Restate word for word the lines of the records below, starting at the line that contains "430.5 us, 47% |" and ending at the line that contains "### What was predicted before the run?", with both of those lines included and nothing else.

Records excerpted from a collection
*** Begin section ***
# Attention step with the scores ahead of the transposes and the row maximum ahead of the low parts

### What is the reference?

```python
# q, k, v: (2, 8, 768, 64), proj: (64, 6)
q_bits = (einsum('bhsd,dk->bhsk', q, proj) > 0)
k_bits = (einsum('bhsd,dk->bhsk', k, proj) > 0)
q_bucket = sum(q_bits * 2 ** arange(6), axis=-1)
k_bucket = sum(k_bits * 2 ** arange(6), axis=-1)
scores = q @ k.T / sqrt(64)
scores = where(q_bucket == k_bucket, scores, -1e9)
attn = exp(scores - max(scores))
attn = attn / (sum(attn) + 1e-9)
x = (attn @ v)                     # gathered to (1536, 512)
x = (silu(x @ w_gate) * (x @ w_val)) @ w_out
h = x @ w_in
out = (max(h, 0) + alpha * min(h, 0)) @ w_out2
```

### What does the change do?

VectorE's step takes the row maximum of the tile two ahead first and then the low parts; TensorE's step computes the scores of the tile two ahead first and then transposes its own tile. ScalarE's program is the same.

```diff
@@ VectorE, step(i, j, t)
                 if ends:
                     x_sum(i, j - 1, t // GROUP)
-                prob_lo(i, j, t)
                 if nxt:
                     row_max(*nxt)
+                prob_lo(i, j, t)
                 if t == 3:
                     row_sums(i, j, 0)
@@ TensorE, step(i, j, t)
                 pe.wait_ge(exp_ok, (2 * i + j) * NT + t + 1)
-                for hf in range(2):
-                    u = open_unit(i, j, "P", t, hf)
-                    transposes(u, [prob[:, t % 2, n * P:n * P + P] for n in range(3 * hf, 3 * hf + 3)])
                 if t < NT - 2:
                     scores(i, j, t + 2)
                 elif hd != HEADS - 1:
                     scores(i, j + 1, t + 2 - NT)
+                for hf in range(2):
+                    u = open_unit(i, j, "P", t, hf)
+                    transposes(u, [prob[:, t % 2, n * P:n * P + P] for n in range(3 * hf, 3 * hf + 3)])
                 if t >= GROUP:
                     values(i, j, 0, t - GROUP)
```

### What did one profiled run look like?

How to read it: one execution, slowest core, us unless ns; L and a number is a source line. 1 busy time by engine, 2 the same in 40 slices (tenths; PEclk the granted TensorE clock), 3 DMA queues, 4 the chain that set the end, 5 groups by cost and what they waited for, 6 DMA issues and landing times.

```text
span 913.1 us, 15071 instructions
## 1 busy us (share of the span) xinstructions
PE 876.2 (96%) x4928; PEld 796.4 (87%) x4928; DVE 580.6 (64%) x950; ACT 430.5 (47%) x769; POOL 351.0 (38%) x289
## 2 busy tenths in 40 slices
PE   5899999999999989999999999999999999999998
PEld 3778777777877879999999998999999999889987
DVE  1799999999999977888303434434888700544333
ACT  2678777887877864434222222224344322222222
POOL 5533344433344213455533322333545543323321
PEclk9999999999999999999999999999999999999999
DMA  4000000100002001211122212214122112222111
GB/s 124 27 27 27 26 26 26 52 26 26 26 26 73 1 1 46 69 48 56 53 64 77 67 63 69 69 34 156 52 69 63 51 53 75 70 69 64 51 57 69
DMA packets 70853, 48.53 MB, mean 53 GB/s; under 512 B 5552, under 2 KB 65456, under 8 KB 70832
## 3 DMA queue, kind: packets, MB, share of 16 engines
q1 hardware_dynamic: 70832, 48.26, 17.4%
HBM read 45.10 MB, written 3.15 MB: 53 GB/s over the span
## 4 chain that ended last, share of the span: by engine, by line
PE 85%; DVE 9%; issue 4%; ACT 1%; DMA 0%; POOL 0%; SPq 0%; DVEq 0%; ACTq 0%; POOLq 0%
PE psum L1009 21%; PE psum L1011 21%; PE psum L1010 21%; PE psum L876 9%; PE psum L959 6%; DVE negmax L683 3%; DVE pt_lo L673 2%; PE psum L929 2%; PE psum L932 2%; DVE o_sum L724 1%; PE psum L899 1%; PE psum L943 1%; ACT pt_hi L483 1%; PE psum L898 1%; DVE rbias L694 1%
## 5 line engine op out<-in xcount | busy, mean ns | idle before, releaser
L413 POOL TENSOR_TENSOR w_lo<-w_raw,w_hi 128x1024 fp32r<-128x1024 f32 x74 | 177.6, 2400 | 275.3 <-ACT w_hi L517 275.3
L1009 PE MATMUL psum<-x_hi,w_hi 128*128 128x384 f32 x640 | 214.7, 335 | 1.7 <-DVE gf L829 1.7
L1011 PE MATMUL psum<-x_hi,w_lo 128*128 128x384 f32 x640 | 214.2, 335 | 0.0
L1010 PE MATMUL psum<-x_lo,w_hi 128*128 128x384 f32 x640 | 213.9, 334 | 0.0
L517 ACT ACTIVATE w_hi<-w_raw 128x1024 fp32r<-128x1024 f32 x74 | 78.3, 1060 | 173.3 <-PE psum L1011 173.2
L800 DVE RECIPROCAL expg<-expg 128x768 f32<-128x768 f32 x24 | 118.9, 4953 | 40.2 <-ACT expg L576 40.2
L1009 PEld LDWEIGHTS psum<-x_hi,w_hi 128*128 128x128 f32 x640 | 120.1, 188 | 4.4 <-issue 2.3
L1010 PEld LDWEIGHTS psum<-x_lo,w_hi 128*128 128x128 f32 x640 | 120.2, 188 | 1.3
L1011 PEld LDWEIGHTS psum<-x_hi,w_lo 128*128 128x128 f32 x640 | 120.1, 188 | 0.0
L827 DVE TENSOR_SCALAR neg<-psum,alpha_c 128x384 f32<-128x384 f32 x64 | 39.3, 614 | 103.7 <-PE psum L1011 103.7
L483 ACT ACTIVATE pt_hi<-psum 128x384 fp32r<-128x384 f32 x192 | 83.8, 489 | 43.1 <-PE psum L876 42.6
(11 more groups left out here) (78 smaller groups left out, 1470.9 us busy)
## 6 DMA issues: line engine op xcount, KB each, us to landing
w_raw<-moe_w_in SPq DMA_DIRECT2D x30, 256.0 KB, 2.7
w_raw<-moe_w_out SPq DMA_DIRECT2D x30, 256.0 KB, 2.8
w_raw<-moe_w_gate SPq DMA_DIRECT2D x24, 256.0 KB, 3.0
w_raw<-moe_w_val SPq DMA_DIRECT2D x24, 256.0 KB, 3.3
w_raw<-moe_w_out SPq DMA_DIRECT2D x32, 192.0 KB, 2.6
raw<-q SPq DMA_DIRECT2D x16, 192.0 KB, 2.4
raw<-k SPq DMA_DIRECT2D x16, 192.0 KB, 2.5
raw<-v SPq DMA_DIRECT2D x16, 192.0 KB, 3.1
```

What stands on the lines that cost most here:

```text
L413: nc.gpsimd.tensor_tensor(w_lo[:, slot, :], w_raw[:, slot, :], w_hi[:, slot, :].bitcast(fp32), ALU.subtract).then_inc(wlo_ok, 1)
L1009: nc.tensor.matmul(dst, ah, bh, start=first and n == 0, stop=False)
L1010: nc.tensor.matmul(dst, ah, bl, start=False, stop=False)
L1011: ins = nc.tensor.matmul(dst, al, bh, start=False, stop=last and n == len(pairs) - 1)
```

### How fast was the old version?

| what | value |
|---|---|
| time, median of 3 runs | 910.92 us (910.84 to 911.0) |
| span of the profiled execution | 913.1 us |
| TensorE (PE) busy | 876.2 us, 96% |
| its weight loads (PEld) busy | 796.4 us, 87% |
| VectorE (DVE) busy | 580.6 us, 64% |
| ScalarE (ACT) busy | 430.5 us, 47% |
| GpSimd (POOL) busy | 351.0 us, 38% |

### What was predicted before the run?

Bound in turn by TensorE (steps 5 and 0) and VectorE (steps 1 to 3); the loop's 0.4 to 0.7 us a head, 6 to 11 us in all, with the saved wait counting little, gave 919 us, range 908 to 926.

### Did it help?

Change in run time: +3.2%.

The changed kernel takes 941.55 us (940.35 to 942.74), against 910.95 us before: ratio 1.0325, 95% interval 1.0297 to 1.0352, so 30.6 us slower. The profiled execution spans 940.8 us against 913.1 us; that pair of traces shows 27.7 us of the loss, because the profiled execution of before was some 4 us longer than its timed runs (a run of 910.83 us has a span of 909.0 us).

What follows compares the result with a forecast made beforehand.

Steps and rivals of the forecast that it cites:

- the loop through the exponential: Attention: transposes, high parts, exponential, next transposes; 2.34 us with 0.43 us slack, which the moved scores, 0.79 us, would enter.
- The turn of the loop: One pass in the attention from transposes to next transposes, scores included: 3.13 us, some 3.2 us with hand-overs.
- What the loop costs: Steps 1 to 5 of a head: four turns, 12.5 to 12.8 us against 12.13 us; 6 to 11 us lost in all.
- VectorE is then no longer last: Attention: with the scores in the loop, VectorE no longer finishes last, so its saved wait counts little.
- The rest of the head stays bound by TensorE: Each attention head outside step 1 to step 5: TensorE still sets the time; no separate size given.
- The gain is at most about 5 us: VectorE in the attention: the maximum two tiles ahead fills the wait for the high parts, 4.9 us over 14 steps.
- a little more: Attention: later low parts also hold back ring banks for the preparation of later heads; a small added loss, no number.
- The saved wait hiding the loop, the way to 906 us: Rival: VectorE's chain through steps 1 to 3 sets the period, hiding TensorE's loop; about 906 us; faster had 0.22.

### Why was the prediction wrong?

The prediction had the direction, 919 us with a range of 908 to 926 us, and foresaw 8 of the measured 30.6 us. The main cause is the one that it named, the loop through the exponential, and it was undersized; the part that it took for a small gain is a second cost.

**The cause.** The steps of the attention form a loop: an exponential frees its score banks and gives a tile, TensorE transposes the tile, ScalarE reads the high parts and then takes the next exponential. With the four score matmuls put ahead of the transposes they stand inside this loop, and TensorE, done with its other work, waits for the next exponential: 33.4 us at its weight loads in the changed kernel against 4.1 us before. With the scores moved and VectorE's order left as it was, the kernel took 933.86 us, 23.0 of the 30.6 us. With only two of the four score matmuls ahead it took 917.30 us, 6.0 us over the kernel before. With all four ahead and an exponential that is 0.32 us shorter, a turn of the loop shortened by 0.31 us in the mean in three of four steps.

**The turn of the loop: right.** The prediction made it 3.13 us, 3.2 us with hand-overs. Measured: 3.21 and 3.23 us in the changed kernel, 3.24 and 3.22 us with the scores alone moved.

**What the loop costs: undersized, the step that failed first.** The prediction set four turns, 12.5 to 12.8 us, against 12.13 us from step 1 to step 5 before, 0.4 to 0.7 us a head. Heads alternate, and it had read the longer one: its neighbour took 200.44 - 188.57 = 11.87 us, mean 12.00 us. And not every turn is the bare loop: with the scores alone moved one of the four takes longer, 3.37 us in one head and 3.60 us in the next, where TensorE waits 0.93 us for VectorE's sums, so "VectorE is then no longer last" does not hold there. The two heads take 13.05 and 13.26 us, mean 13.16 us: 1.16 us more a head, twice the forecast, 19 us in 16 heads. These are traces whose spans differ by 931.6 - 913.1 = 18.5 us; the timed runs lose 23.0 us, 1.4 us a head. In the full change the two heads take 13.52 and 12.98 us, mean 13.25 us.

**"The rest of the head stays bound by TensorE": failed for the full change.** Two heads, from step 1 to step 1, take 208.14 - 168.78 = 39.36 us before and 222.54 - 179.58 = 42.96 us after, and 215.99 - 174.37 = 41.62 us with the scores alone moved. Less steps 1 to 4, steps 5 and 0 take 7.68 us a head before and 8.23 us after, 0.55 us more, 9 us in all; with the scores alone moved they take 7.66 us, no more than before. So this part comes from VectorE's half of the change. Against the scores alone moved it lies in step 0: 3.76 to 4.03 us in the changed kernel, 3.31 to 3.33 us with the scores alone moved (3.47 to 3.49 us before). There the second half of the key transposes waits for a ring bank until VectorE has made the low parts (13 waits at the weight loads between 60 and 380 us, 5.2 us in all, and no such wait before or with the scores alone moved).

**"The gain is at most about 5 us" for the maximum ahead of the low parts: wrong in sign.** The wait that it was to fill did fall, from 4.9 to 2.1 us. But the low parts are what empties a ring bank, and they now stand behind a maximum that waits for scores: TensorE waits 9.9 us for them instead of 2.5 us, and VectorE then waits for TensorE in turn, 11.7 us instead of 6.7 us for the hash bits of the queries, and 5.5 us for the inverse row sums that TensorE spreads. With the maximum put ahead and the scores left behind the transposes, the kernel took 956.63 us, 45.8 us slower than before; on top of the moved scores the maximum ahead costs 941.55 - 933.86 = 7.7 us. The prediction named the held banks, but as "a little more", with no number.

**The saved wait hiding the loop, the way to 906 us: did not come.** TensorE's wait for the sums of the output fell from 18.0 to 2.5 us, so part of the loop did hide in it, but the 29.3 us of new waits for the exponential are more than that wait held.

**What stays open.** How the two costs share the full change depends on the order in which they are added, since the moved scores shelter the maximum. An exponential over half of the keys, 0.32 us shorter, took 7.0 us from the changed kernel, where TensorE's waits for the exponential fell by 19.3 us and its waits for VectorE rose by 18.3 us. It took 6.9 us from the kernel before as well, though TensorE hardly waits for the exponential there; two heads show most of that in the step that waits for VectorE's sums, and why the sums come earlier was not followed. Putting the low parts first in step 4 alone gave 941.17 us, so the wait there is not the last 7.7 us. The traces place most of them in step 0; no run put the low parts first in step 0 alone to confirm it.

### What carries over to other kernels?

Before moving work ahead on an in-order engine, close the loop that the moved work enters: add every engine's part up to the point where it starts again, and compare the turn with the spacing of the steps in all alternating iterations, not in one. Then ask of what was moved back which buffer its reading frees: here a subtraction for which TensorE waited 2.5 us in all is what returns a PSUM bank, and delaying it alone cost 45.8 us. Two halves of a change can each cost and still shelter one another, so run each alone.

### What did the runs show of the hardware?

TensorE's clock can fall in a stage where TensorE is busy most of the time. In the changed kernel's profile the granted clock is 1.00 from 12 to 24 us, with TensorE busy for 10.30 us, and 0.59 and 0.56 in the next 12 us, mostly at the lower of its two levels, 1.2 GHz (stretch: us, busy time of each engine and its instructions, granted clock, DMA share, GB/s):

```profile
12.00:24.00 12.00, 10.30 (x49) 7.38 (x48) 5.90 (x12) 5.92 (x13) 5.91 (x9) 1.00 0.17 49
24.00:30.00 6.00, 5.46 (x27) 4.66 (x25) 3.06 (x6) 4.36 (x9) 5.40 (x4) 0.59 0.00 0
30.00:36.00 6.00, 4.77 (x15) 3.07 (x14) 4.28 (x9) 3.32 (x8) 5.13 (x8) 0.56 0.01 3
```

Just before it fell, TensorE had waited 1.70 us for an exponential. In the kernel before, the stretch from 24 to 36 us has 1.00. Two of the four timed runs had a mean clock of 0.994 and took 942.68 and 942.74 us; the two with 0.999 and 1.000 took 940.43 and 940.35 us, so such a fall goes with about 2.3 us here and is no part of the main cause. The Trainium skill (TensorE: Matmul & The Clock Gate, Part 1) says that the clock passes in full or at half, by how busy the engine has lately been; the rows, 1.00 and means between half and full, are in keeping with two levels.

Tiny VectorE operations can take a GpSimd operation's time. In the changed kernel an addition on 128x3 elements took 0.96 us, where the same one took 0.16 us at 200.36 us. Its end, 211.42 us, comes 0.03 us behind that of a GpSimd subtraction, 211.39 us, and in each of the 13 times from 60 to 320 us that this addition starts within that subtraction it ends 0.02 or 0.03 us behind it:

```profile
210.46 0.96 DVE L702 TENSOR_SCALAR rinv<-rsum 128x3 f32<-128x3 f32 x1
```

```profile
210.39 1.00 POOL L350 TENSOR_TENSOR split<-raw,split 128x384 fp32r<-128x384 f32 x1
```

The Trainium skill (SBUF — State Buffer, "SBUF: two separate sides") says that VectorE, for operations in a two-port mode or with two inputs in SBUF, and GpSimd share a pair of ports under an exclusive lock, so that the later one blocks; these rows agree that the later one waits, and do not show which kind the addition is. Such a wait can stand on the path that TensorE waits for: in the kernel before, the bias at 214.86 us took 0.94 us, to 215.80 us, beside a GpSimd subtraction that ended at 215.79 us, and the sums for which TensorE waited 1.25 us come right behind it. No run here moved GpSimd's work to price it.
*** End section ***
OUTPUT BELOW:
| ScalarE (ACT) busy | 430.5 us, 47% |
| GpSimd (POOL) busy | 351.0 us, 38% |

### What was predicted before the run?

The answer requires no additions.